Os nossos "Estados" vieram acumulando erros e dívidas e agora estamos a tentar remediar.
É de direita? Foi candidato pelo CDS.
De modo nenhum. Fui um independente apoiado pelo CDS. Sou um católico praticante, humanista, profundamente preocupado com o seu semelhante. Todos os dias penso em fazer bem a alguém. E sou completamente democrata. Sou contra qualquer autoritarismo e lutei contra isso antes do 25 de abril, com os meus amigos, que estão no PS quase todos. E sou de uma família tradicional de direita. Direita, direita, as pessoas não sabem bem o que é em Portugal. Hoje sou filiado no PSD.
O que é hoje o PSD?
Um partido com problemas lá dentro, que são naturais no momento que se atravessa.
Não desconfia dos pernaltas que passam pelos partidos para se servirem a si mesmos? Passam de ministro para a empresa com a qual contrataram enquanto ministros? O país não podia e devia ser mais bem administrado?

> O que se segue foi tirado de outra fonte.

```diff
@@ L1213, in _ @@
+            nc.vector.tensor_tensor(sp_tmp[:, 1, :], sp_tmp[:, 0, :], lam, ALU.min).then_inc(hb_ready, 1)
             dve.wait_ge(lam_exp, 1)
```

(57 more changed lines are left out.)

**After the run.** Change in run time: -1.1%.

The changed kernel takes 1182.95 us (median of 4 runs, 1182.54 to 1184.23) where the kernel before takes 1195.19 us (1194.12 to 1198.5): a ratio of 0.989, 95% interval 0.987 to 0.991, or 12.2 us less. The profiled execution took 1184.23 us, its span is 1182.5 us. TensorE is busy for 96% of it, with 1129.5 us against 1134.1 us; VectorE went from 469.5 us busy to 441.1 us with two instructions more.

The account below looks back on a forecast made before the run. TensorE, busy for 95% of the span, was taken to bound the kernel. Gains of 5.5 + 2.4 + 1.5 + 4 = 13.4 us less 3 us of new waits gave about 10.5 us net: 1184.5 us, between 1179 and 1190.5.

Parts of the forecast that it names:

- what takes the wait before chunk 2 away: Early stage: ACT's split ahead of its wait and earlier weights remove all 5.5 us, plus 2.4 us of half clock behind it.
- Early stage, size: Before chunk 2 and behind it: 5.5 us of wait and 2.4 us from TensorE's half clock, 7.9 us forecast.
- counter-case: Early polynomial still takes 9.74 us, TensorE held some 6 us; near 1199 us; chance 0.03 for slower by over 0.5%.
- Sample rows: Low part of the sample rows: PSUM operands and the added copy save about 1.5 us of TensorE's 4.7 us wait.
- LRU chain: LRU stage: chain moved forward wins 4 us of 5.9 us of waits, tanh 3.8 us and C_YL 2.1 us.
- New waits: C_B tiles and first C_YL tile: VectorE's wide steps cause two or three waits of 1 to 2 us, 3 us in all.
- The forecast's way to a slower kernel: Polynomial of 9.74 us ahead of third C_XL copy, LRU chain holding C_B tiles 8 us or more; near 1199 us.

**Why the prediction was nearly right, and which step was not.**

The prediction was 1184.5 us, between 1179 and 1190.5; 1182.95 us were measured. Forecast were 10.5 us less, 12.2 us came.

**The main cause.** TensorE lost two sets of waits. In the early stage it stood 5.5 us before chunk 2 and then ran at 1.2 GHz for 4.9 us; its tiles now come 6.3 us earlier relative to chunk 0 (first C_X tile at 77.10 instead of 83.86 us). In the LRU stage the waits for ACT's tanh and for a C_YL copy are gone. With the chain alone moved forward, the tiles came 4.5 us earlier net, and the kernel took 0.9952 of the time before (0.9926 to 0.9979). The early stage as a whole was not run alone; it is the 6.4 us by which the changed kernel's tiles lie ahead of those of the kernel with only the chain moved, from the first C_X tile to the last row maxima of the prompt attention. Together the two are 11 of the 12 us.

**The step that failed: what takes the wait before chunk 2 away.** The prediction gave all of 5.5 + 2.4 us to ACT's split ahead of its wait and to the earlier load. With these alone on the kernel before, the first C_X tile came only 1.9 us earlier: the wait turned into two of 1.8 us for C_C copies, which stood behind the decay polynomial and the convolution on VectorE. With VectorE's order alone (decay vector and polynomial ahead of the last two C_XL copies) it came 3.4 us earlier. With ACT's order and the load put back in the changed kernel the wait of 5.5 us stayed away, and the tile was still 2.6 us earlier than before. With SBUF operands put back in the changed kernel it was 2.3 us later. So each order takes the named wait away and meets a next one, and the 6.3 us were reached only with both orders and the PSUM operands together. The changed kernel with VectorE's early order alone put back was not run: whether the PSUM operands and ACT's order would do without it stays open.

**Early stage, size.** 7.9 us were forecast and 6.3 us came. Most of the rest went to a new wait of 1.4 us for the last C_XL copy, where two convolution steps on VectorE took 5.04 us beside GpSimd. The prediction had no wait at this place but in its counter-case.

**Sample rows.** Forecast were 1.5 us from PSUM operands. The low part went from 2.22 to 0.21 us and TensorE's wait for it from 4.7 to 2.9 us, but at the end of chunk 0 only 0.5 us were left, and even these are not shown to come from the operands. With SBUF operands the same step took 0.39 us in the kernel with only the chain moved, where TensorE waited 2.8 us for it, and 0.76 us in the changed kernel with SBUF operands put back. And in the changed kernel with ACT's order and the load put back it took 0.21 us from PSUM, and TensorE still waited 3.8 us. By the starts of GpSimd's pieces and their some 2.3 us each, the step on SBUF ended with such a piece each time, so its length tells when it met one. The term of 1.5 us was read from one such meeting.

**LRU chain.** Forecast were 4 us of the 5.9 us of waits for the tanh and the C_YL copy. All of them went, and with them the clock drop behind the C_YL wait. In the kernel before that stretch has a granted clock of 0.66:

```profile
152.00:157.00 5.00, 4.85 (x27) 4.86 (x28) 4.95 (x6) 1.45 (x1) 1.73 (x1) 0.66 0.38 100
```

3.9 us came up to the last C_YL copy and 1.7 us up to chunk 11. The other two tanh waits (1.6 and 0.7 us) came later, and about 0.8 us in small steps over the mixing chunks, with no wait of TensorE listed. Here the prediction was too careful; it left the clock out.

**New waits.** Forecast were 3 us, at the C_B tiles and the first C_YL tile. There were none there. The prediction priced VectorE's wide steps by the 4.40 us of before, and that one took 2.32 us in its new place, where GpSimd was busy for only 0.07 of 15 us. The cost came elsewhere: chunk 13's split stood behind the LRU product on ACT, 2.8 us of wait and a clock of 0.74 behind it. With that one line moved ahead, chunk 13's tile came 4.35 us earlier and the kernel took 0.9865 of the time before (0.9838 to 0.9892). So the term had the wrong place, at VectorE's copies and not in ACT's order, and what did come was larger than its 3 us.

Claro! E ainda pode vir a ser mais bem administrado. Mas não acho que esteja a ser mal administrado. Está-se a fazer um grande esforço. Passos Coelho está a fazer o que tem de fazer. É bom? É mau? Podia fazer mais ou menos? Não estou cá para julgar. O Pedro Passos Coelho está a fazer o que pode. Acho que é uma pessoa honesta.
Rodeado...
Se calhar, de gente menos honesta. Tenho a certeza absoluta de que é um homem honesto. E acho que o António José Seguro é um homem honesto.
Um mau político, mas um homem honesto.
E o que é mais importante? Ser um grande político ou uma pessoa honesta? Tivemos políticos brilhantes que foram, pelo menos, intelectualmente desonestos. Kennedy, Mitterrand, Blair, Clinton, etc.
Acho mais importante ser uma pessoa honesta. Mas uma pessoa honesta é ideal para governar um país? Se calhar, não é. Tem de lidar com os desonestos todos.
Acredita na famosa recuperação?
Ao bolso do português ainda não chegou, mas há índices. Sinto-o como cidadão. Apesar da descida do meu ordenado e do aumento de impostos, não me posso queixar. Sou um privilegiado. Nunca refilei, porque sempre achei que era a mim e a outros como eu que tinham de ir. Mal os que estão na rua, os que não têm dinheiro para pagar a Segurança Social, os velhos, os desempregados.
Muita gente vem ter consigo, uma figura pública, e pede ajuda?
Muita, e quando posso ajudo. É o meu lado cristão. Não sei se sou um bom católico, mas não sou um mau cristão.
Como é que um católico pode casar tantas vezes? Você é a nossa Elizabeth Taylor...
Estive casado cinco vezes. Nunca casei pela Igreja. Também por razões fortuitas, por estar com pessoas que já tinham sido casadas pela Igreja. Não tenciono casar mais nenhuma vez.